__Data provided__
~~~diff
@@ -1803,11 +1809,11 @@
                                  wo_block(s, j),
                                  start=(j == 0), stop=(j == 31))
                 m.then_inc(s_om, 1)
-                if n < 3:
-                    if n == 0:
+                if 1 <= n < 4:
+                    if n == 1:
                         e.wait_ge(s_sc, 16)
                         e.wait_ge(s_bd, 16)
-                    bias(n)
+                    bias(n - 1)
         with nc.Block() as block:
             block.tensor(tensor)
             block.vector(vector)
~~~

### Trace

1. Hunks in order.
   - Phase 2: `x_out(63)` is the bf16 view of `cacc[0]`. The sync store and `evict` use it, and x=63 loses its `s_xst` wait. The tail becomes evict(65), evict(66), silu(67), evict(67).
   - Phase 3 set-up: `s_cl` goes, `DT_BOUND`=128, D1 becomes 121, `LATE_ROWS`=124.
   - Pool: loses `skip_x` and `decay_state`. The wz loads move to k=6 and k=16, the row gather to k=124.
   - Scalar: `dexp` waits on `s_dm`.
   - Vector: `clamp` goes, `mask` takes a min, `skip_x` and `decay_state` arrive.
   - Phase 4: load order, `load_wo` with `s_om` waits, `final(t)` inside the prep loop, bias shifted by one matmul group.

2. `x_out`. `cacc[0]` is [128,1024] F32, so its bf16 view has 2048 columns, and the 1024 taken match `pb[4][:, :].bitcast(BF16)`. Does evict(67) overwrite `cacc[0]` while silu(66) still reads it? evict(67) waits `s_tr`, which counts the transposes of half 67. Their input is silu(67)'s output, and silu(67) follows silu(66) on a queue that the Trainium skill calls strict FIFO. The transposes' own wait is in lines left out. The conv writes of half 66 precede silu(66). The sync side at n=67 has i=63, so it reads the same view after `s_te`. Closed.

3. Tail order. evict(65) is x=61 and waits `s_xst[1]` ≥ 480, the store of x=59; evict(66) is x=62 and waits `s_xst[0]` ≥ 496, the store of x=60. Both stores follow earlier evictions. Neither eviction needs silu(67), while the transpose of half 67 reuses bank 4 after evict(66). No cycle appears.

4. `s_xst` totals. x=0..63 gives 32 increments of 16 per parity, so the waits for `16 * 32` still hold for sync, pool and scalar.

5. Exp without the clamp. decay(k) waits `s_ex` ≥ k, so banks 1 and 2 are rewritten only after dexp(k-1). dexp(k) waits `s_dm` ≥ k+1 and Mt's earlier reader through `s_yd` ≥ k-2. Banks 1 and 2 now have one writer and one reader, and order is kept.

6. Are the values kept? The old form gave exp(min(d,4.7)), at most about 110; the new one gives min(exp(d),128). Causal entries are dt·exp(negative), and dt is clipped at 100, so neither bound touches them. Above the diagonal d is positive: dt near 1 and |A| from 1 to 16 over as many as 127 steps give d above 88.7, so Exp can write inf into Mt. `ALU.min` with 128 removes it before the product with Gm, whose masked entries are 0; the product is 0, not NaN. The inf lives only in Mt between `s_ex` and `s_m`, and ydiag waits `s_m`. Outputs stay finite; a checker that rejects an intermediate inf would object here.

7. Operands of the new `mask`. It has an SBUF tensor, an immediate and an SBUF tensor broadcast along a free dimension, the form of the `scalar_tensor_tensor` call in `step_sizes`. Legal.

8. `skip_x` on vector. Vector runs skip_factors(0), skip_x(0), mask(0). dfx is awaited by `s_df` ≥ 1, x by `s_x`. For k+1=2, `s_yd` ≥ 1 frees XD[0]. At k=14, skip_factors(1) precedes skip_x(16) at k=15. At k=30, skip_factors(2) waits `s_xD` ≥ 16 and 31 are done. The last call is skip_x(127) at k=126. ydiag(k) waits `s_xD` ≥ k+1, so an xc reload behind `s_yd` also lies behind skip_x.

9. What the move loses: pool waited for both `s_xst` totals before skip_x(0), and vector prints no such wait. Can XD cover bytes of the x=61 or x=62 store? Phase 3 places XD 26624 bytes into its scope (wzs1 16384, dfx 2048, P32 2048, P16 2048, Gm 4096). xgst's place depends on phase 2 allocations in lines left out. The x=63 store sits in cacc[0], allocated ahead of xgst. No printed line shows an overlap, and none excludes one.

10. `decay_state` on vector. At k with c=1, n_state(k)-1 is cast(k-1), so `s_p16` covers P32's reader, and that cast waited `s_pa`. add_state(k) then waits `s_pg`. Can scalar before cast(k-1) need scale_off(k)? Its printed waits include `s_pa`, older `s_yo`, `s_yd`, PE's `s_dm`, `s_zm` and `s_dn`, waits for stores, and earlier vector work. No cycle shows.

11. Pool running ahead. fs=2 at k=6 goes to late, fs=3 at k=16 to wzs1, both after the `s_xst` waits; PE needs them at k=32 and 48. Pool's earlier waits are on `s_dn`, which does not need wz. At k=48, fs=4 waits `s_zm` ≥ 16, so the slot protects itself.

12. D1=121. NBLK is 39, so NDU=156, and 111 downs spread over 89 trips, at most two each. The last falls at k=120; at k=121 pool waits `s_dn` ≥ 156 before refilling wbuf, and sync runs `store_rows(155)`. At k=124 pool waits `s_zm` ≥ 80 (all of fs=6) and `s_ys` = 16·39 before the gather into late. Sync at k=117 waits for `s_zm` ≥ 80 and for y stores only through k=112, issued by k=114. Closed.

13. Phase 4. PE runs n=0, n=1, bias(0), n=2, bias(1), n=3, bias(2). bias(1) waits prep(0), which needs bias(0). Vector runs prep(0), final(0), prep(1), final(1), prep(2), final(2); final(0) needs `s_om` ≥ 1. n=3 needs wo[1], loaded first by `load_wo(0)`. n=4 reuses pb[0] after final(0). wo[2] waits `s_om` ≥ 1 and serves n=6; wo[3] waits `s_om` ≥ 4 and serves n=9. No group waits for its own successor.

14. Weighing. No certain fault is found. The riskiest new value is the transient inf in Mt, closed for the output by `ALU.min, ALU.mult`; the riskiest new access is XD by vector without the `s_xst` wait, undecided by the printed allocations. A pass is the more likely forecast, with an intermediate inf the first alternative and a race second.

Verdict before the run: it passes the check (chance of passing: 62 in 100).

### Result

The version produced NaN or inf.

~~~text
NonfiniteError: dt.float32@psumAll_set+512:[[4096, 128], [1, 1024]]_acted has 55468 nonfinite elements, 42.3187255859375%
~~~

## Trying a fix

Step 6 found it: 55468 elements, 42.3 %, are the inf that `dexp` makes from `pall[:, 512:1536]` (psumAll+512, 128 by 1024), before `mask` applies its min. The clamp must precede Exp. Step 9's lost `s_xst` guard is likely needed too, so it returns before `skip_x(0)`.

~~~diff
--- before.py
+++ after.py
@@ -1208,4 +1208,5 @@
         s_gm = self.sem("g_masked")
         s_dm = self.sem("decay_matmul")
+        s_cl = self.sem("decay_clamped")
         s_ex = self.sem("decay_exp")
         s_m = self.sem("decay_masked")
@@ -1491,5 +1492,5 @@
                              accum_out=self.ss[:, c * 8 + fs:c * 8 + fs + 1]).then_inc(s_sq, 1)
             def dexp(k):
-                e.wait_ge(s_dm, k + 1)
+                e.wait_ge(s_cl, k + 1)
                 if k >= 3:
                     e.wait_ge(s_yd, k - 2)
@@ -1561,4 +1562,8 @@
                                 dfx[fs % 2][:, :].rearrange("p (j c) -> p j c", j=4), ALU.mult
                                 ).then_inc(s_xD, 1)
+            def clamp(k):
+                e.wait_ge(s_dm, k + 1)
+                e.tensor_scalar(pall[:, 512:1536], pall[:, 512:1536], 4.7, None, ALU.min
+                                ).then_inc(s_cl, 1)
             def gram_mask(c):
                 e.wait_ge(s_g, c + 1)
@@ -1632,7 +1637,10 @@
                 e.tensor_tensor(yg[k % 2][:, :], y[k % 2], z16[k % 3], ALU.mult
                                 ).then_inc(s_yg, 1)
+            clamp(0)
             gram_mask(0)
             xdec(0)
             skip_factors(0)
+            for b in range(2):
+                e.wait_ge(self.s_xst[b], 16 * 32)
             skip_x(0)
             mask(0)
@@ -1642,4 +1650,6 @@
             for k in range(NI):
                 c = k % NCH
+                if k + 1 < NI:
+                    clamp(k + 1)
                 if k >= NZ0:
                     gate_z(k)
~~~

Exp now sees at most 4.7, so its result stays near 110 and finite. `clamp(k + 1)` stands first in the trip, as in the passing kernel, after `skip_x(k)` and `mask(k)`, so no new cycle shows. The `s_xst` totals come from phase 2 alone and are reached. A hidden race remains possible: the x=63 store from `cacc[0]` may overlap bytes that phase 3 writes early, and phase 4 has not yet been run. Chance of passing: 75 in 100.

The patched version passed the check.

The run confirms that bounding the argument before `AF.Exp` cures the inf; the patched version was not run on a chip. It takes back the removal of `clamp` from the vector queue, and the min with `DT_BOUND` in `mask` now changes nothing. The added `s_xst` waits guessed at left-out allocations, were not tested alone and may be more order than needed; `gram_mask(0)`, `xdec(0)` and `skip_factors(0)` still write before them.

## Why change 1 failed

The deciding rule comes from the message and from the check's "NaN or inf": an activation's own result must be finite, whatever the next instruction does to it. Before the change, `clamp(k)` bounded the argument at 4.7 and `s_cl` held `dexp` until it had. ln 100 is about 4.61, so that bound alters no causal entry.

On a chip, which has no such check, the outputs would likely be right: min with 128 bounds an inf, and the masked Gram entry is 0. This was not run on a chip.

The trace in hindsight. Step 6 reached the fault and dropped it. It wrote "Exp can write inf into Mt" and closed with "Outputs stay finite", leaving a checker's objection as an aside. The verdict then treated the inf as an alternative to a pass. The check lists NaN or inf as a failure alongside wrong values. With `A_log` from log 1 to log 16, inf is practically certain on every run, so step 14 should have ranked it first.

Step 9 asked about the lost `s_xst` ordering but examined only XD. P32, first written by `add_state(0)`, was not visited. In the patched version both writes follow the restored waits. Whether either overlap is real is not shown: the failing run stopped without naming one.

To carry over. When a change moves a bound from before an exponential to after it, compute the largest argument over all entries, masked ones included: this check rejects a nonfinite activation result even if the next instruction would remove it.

__Task instructions__
Lines holding the string "reuses": find them in the listing above and copy each one.

__Response area__
3. Tail order. evict(65) is x=61 and waits `s_xst[1]` ≥ 480, the store of x=59; evict(66) is x=62 and waits `s_xst[0]` ≥ 496, the store of x=60. Both stores follow earlier evictions. Neither eviction needs silu(67), while the transpose of half 67 reuses bank 4 after evict(66). No cycle appears.
13. Phase 4. PE runs n=0, n=1, bias(0), n=2, bias(1), n=3, bias(2). bias(1) waits prep(0), which needs bias(0). Vector runs prep(0), final(0), prep(1), final(1), prep(2), final(2); final(0) needs `s_om` ≥ 1. n=3 needs wo[1], loaded first by `load_wo(0)`. n=4 reuses pb[0] after final(0). wo[2] waits `s_om` ≥ 1 and serves n=6; wo[3] waits `s_om` ≥ 4 and serves n=9. No group waits for its own successor.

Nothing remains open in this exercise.